The Chemoresistance group of of IDIBELL and ICO’s ProCURE Program, led by Dr Alberto Villanueva, has collaborated in a study coordinated by the Institute of Bioengineering of Catalonia (IBEC) in which they have investigated the sequential use of combinations of low doses of Chemotherapeutic agents with BH3 mimetics to increase the efficacy of current treatments for rhabdomyosarcoma, a highly aggressive pediatric tumor. This new strategy, while improving the antitumor response, reduces the toxicity induced by the therapy and the antiapoptotic protection avoiding resistance to treatments. In this research project, both in vitro studies in cell lines and in vivo in orthoxenografts or PDOX derived from patients, have been combined.
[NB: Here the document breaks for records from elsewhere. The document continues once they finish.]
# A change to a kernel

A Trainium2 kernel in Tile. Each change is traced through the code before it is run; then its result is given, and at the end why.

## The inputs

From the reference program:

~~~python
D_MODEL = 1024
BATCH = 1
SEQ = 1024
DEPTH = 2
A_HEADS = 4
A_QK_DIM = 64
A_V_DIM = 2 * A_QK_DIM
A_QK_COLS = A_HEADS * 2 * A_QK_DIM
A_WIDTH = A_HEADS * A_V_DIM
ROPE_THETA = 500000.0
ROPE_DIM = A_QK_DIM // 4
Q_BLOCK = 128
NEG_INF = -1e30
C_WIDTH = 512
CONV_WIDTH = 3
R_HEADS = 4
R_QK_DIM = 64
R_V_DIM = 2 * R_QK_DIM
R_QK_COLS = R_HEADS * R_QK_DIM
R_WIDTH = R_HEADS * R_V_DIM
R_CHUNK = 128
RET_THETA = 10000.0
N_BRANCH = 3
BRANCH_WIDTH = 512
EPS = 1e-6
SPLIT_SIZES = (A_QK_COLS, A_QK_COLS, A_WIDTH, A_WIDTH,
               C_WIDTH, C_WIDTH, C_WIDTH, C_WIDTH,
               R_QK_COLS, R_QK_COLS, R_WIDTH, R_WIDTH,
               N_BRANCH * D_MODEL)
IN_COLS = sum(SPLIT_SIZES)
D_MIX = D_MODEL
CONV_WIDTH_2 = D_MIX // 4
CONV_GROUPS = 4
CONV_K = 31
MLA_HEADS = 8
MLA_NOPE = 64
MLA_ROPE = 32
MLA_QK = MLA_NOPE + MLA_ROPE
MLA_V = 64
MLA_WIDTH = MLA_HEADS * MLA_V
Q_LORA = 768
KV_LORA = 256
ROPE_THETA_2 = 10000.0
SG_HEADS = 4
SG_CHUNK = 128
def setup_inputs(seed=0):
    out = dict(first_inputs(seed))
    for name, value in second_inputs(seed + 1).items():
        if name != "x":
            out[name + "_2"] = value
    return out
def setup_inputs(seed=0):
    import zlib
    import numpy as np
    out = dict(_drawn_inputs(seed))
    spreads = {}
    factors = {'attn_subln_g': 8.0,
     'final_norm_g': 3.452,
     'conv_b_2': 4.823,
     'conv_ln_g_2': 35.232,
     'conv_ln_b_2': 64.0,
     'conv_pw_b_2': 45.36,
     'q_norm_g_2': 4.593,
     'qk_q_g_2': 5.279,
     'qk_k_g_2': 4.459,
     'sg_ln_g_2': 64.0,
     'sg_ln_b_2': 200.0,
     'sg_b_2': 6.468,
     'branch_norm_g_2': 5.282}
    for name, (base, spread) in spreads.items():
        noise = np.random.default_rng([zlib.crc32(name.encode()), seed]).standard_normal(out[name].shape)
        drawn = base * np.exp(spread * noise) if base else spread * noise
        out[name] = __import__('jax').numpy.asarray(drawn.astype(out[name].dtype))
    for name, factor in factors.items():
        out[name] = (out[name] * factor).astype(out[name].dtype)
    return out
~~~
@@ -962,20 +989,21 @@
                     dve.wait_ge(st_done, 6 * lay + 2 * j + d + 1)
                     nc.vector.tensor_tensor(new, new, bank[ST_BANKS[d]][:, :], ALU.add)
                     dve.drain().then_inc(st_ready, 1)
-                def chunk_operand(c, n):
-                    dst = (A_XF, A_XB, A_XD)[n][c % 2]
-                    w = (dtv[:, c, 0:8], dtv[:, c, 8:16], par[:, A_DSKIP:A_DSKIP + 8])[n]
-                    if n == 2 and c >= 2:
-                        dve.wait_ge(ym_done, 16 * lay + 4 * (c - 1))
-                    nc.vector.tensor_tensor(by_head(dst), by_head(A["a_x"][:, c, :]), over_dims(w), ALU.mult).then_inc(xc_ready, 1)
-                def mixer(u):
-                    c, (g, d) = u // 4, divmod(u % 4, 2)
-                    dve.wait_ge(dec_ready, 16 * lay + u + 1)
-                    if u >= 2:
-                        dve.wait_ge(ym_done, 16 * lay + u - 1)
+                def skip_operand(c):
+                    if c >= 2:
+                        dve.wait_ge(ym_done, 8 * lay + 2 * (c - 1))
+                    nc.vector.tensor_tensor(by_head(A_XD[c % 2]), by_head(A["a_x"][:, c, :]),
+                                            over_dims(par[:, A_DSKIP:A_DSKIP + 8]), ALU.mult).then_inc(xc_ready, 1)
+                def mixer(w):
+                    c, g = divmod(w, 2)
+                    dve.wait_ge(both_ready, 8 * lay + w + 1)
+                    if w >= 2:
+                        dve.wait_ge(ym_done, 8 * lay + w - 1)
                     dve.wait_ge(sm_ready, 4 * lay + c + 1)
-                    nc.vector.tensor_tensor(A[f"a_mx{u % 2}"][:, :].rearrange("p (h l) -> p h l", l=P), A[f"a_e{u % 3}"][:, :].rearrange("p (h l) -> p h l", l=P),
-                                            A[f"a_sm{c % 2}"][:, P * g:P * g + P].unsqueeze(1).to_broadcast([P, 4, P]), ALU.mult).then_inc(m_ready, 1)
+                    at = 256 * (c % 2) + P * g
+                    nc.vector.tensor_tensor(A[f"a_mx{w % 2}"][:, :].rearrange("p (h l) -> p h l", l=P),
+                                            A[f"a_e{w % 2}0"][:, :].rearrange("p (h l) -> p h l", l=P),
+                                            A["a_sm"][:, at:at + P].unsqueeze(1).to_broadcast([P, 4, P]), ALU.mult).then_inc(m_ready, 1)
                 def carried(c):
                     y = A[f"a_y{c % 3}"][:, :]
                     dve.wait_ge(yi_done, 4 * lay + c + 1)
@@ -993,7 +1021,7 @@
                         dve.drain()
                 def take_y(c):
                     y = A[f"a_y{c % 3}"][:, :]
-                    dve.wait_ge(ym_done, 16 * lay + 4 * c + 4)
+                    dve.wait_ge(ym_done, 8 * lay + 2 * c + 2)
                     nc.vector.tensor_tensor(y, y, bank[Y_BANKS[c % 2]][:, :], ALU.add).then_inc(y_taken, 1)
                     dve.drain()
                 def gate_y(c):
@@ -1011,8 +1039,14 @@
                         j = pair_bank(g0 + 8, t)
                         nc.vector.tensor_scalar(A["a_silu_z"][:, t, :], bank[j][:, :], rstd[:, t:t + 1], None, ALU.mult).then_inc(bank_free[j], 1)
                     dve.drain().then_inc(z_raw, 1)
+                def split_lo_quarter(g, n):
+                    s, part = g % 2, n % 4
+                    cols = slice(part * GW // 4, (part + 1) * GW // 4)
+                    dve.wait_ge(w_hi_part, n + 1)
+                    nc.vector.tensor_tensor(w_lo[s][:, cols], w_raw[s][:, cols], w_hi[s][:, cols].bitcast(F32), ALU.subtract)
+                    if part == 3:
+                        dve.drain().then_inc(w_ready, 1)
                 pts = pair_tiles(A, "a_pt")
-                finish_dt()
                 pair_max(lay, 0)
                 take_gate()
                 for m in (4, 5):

Alberto Villanueva’s team has transferred its extensive experience in the generation of orthotopic tumor models in mice, that is, fragments of human tumors implanted in mice in the same organ of origin, from adult tumors to the pediatric field with the aim of helping to improve current therapeutic strategies. Thus, in recent years and in collaboration, for the most part, with the Pediatric Oncology Service of the Vall d’Hebron Hospital, they have generated an important bank of this type of pediatric tumor models. One of them is the one that has been used to advance in the improvement of the treatment of rhabdomyosarcoma presented in this work. In this regard, the Pediatric Oncology unit of the Hospital de Sant Joan de Deu has also participated in this study, as well as the spin-off Xenopat S.L as part of its corporate social action.
Rhabdomyosarcoma, the most common soft tissue sarcoma in pediatric patients, is a highly aggressive type of tumor that usually does not have a good prognosis, especially in refractory or relapsed patients. Currently the therapeutic strategy includes chemotherapy, radiotherapy and surgery, but the low survival rate in high-risk patients, as well as the high toxicities derived from the treatment and the lack of biomarkers show the need for new therapeutic strategies.